New York Times

June 30, 2009

High Court Poised to Rewrite Spending Rules

By ADAM LIPTAK
 
WASHINGTON — A Supreme Court case concerning a quirky documentary critical of Hillary Rodham Clinton may result in a major overhaul of rules governing campaign spending by corporations, the court signaled Monday.

Rather than deciding the case, the only one the justices left unresolved before leaving for their summer break, the court asked for more briefs and a second argument, to be held on Sept. 9, almost a month before the start of the next term.

The parties were asked to offer their views on whether the court should overrule a 1990 decision, Austin v. Michigan Chamber of Commerce, which upheld restrictions on corporate spending to support or oppose political candidates, and part of McConnell v. Federal Election Commission, the 2003 decision that upheld the central provisions of the McCain-Feingold campaign finance law.

“The court is poised to reverse longstanding precedents concerning the rights of corporations to participate in politics,” said Nathaniel Persily, a law professor at Columbia. “The only reason to ask for reargument on this is if they’re going to overturn Austin and McConnell.”

If Judge Sonia Sotomayor, President Obama’s Supreme Court nominee, is confirmed by the Senate by then, the case will be the first one she hears.

The case involves “Hillary: The Movie,” a slashing political documentary released last year while Mrs. Clinton, now the secretary of state, was seeking the Democratic presidential nomination. The film was produced by Citizens United, a conservative advocacy group that is a nonprofit corporation.

The McCain-Feingold law bans the broadcast, cable or satellite transmission of “electioneering communications” paid for by corporations in the 30 days before a presidential primary and in the 60 days before a general election.

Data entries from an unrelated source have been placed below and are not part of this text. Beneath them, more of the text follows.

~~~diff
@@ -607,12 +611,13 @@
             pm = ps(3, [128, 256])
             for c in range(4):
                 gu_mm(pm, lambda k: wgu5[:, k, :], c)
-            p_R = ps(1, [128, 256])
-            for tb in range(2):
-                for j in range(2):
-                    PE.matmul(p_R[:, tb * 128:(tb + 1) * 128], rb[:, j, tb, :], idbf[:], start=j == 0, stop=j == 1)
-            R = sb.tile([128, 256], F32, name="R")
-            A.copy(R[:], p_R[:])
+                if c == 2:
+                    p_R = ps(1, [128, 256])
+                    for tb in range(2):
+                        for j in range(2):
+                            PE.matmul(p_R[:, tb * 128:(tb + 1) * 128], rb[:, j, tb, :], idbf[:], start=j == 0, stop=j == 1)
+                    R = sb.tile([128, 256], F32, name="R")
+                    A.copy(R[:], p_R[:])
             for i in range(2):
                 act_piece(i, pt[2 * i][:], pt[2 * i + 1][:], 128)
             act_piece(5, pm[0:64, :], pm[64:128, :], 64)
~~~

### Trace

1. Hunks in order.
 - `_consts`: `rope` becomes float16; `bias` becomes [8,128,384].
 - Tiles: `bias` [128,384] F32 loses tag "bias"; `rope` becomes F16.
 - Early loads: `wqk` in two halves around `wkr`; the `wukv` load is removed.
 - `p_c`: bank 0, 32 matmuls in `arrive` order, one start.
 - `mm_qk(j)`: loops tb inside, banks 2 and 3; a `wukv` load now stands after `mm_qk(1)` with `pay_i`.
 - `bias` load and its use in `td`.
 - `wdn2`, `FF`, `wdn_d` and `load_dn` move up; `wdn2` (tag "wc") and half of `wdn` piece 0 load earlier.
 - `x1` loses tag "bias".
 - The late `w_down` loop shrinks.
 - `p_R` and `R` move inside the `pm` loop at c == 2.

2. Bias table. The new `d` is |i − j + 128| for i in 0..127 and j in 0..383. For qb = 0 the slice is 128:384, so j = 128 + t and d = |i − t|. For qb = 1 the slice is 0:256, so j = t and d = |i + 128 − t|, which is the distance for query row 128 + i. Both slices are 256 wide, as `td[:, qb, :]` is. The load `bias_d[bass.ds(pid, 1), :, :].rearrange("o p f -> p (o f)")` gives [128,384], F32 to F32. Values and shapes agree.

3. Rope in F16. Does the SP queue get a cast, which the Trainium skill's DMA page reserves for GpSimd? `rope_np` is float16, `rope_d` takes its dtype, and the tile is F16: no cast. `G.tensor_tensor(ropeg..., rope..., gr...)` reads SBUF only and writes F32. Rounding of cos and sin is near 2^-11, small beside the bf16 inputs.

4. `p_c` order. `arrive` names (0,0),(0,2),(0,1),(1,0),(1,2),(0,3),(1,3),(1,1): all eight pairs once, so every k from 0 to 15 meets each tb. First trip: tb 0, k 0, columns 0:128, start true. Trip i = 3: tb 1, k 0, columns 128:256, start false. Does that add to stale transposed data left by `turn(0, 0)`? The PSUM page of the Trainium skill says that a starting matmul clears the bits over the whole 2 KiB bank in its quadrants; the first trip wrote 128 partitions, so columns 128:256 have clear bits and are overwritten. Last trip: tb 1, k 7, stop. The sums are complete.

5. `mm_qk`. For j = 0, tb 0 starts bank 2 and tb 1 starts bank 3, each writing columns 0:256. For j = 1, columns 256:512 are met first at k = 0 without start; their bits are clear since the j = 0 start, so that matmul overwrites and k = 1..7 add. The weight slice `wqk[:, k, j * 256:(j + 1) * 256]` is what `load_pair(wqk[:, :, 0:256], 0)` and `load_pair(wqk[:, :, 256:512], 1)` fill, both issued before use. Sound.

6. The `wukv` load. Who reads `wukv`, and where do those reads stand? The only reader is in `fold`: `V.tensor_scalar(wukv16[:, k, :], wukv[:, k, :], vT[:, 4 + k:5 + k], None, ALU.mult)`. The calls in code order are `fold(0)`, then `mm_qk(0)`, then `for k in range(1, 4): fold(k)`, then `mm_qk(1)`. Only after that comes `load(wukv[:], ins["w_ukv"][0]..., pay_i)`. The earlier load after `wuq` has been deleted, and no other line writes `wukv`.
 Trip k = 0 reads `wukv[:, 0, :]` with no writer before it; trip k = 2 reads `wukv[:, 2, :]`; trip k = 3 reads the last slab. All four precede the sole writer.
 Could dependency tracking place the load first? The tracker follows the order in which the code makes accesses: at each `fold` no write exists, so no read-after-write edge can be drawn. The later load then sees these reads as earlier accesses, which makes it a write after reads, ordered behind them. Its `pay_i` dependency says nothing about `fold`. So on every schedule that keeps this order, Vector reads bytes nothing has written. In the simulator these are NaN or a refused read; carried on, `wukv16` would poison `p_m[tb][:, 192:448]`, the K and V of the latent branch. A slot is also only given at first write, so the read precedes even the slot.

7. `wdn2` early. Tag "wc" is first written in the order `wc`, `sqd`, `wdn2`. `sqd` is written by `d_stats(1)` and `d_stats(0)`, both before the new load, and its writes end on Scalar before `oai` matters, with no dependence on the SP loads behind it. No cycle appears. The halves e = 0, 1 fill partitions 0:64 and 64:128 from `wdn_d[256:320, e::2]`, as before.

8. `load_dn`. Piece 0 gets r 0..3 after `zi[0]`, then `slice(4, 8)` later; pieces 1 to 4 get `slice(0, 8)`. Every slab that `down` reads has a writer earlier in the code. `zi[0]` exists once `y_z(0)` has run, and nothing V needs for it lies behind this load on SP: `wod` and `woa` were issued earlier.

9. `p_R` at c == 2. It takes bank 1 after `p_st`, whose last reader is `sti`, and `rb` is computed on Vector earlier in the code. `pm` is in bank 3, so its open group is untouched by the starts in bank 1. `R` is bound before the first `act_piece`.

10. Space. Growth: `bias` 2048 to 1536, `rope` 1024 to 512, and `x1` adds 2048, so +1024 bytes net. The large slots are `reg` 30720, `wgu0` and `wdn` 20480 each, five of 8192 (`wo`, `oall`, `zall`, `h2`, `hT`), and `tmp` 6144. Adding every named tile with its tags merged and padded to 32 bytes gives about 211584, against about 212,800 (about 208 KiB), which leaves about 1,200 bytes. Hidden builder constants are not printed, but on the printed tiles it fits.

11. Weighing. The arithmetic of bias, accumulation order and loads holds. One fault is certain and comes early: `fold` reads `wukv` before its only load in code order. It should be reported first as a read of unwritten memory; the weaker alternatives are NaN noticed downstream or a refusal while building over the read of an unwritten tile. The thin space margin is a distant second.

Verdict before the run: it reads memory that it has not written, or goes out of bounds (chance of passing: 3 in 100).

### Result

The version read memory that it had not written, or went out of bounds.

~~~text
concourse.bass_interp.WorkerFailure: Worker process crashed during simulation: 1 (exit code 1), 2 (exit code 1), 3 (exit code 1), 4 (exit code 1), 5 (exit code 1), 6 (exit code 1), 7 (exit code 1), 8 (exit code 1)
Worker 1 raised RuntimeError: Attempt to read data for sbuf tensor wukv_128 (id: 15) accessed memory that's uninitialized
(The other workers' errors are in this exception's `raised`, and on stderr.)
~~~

The law, as narrowed by a 2007 Supreme Court decision, applies to communications “susceptible to no reasonable interpretation other than as an appeal to vote for or against a specific candidate.” It also requires spoken and written disclaimers in the film and ads for it, along with the disclosure of contributors’ names.

Citizens United lost a suit against the Federal Election Commission last year and then withdrew plans to show its documentary on a cable video-on-demand service and to broadcast television advertisements for it. But the film was shown in theaters in six cities, and it remains available on DVD and online.

Several justices seemed sympathetic to the group’s position that its First Amendment rights had been violated when the case was argued in March. The government said Congress had the power to ban political books, signs and Internet videos as long as they were paid for by corporations and distributed not long before an election.

The court could have ruled in favor of Citizens United in relatively narrow ways. Its decision to set the case down for reargument suggests that it is considering a much broader ruling, one that may allow unlimited spending from corporate treasuries for television advertisements and other communications to support or oppose candidates.

The Austin decision said campaign speech financed by corporations was suspect. “The corrosive and distorting effects of immense aggregations of wealth that are accumulated with the help of the corporate form,” Justice Thurgood Marshall wrote for the majority in 1990, “have little or no correlation to the public’s support for the corporation’s political ideas.”

Shifts in court personnel since then, particularly the replacement of Justice Sandra Day O’Connor by Justice Samuel A. Alito Jr. in 2006, have substantially altered the court’s attitude to campaign finance laws.

The Roberts court has struck down every campaign finance regulation to reach it, and it seems to have a majority prepared to do more. Indeed, last year, in Federal Election Commission v. Davis, Justice Alito, writing for the majority, said leveling the electoral playing field was not a matter for the courts or constitutional.

The Davis case struck down the “millionaire’s amendment,” which raised the donor limits for rivals of rich politicians who finance their own campaigns.

In his opinion, Justice Alito cited Justice Anthony M. Kennedy’s dissent in the Austin case. “The notion that the government has a legitimate interest in restricting the quantity of speech to equalize the relative influence of speakers on elections,” Justice Kennedy wrote in the passage cited by Justice Alito, is “antithetical to the First Amendment.”